Everything from the first line of the material below through the line containing "### What did" is to be printed exactly, and nothing more.
[Start of section]
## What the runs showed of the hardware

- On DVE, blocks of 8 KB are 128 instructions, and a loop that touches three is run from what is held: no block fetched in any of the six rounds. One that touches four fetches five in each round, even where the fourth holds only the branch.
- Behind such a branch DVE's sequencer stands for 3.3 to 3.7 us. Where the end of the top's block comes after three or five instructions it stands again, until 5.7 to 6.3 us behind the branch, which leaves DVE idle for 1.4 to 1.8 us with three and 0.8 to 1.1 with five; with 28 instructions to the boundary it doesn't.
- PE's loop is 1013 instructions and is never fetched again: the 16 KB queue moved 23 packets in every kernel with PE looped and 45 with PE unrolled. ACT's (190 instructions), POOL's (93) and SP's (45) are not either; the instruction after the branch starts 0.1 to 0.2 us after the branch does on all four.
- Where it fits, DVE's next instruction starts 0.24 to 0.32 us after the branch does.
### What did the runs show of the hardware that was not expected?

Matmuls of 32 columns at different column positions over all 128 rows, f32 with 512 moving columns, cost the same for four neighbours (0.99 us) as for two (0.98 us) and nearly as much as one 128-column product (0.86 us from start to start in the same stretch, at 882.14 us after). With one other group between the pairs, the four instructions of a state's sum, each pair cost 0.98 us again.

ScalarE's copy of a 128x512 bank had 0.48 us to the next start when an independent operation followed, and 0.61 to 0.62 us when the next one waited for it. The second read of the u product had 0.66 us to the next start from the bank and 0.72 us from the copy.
[End of section]
## Answer box:
## What the runs showed of the hardware

- On DVE, blocks of 8 KB are 128 instructions, and a loop that touches three is run from what is held: no block fetched in any of the six rounds. One that touches four fetches five in each round, even where the fourth holds only the branch.
- Behind such a branch DVE's sequencer stands for 3.3 to 3.7 us. Where the end of the top's block comes after three or five instructions it stands again, until 5.7 to 6.3 us behind the branch, which leaves DVE idle for 1.4 to 1.8 us with three and 0.8 to 1.1 with five; with 28 instructions to the boundary it doesn't.
- PE's loop is 1013 instructions and is never fetched again: the 16 KB queue moved 23 packets in every kernel with PE looped and 45 with PE unrolled. ACT's (190 instructions), POOL's (93) and SP's (45) are not either; the instruction after the branch starts 0.1 to 0.2 us after the branch does on all four.
- Where it fits, DVE's next instruction starts 0.24 to 0.32 us after the branch does.
### What did the runs show of the hardware that was not expected?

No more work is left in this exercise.